In Norway, I have had many conversations with my interlocutors about climate change perception. I was told of studies that marked Norway as one of the few countries that would be the least adversely affected by changes in the climate. As such climate change was not an urgent worry for personal safety for most of the people I interacted with, but rather a distant ethical or philosophical concern. In other places around the world – those affected by droughts, rising sea levels, freak weather – climate change is without a doubt perceived as a pressing issue in need of immediate action. It must be noted that the people I have interviewed by no means underestimated climate change in significance, and many of the experts and leaders I have met take an active role in developing and supplying energy and climate solutions. However, most of these solutions are tied to economic incentives and market opportunities. The idea that a crisis could be dealt with outside and irrespective of market economic structures seems to be absurd or naïve to most leaders – but perhaps COVID-19 can help change this perception.  

The deep sense of immediacy that has been evoked by the coronavirus pandemic has led leaders to prioritise health and safety over economic activities. With that, COVID-19 has demonstrated that market economics do not trump everything. Media, experts and politicians alike have cited “ethics” and “morals” – protecting the weak, showing community spirit – as the pillars of getting through the coronavirus crisis. As such, the pandemic seems to prove those wrong who assumed that economic value maximisation is the overarching impetus for our 21st century globalised lives. Still, I wonder – why is this realisation only emerging with the outbreak of a global pandemic? After all, climate change has been recognised as a problem (or indeed as a crisis) long before the current coronavirus was even born?

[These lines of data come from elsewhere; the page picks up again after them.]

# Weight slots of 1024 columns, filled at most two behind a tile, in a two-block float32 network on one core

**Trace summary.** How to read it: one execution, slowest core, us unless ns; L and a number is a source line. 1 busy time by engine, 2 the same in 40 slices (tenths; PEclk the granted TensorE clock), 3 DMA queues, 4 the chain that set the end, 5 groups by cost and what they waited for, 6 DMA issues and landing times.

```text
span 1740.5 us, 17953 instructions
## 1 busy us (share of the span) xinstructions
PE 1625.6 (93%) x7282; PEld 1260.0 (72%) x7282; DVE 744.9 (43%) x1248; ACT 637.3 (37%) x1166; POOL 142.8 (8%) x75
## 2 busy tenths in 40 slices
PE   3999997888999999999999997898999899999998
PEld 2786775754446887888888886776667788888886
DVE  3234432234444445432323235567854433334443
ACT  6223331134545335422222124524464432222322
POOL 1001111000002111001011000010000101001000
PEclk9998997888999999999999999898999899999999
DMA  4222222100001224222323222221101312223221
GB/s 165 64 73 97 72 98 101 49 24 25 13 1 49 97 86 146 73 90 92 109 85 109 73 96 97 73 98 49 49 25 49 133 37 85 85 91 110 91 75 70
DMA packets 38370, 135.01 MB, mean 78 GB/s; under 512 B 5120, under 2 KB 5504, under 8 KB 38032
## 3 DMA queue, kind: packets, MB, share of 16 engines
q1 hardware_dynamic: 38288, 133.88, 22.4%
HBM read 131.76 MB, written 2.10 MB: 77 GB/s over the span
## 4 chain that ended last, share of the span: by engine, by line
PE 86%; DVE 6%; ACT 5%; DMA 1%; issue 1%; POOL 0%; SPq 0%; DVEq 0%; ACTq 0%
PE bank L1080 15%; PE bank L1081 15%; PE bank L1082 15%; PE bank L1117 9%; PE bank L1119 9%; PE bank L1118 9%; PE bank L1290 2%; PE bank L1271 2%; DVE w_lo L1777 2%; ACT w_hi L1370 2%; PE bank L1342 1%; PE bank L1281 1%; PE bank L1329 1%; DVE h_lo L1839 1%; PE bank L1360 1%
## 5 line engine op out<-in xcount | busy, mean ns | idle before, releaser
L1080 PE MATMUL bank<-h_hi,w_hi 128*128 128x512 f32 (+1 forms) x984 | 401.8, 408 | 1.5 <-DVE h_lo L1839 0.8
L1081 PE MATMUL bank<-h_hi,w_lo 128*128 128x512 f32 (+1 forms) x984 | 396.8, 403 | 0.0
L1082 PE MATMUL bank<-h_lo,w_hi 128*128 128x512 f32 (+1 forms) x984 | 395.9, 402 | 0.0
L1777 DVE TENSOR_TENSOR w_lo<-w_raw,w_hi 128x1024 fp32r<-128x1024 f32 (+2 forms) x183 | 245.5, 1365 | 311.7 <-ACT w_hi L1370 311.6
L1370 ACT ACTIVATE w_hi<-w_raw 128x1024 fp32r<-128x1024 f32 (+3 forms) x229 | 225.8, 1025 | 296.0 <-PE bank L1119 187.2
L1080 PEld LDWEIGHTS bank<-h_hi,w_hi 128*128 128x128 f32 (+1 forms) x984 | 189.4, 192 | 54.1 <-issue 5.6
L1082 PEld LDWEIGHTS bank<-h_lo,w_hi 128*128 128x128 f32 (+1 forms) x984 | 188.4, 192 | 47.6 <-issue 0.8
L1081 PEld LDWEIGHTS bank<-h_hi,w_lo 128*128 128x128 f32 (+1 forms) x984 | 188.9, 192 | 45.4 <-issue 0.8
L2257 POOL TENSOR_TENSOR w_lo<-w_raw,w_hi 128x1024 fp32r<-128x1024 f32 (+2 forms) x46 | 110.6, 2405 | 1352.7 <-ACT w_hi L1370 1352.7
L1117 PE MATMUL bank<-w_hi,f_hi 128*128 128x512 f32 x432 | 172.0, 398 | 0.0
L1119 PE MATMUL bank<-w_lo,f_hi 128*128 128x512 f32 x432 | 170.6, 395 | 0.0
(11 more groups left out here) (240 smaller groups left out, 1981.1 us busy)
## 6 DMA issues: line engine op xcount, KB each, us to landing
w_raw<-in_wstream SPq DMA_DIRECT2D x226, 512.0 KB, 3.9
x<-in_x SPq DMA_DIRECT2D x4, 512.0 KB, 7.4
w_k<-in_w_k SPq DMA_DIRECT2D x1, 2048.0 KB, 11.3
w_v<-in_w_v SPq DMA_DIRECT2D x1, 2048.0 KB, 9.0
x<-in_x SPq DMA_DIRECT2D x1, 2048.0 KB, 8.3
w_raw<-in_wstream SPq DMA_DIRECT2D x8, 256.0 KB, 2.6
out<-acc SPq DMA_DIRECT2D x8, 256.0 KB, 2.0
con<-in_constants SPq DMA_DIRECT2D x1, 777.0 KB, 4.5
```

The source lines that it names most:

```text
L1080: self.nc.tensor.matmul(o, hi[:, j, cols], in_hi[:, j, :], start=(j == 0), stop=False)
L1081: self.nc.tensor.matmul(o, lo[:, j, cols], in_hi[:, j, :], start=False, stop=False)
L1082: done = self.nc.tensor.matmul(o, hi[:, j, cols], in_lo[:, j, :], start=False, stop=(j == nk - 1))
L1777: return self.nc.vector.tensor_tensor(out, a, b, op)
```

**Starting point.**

Climate change (for now!) is not as egalitarian as the coronavirus. It currently affects some areas more than others, which often coincide with marginalisation, and economic inequality. The COVID-19 pandemic, unlike other crises, is not localised to a specific region that can be ‘treated’ at a distance with aid packages from unaffected areas. It is a disease that very much affects all including the privileged. As such, it is perhaps one of the first times in global world history where both the rich and poor are simultaneously threatened by a crisis (this is not to say that everyone is equally affected. There are of course vast differences in accessibility to health care, as well as other socio-economic and political dispositions. The COVID-19 pandemic – just like climate change – may ultimately further global economic inequalities[2]). It is this mass-perceived immediate and simultaneous personal threat that affects everyone including powerful decision-makers, which has led to prompt, decisive action. Other crises, like climate change, which are perceived as more distant – particularly to the privileged and powerful – are not treated with the same urgency.

Importantly however, the COVID-19 responses allow us crucial insights into what a crisis response can look like. The decrease in the consumption and production of goods and services as a result of the coronavirus pandemic measures has led to a momentary drastic decrease in greenhouse gas emissions. While emissions are expected to rise again as market economic activities resume, COVID-19 has demonstrated that people – most importantly leaders – are willing to sacrifice economic activity for the good of society – as long as the perceived threat feels immediate enough. The trump of non-economic concerns over market economics marks a historic moment in time and can give us hope that this can happen again in the future with other crises – notably climate change.


[1] Crisis in this article is defined as: “a time of great disagreement, confusion or suffering” (Cambridge Dictionary).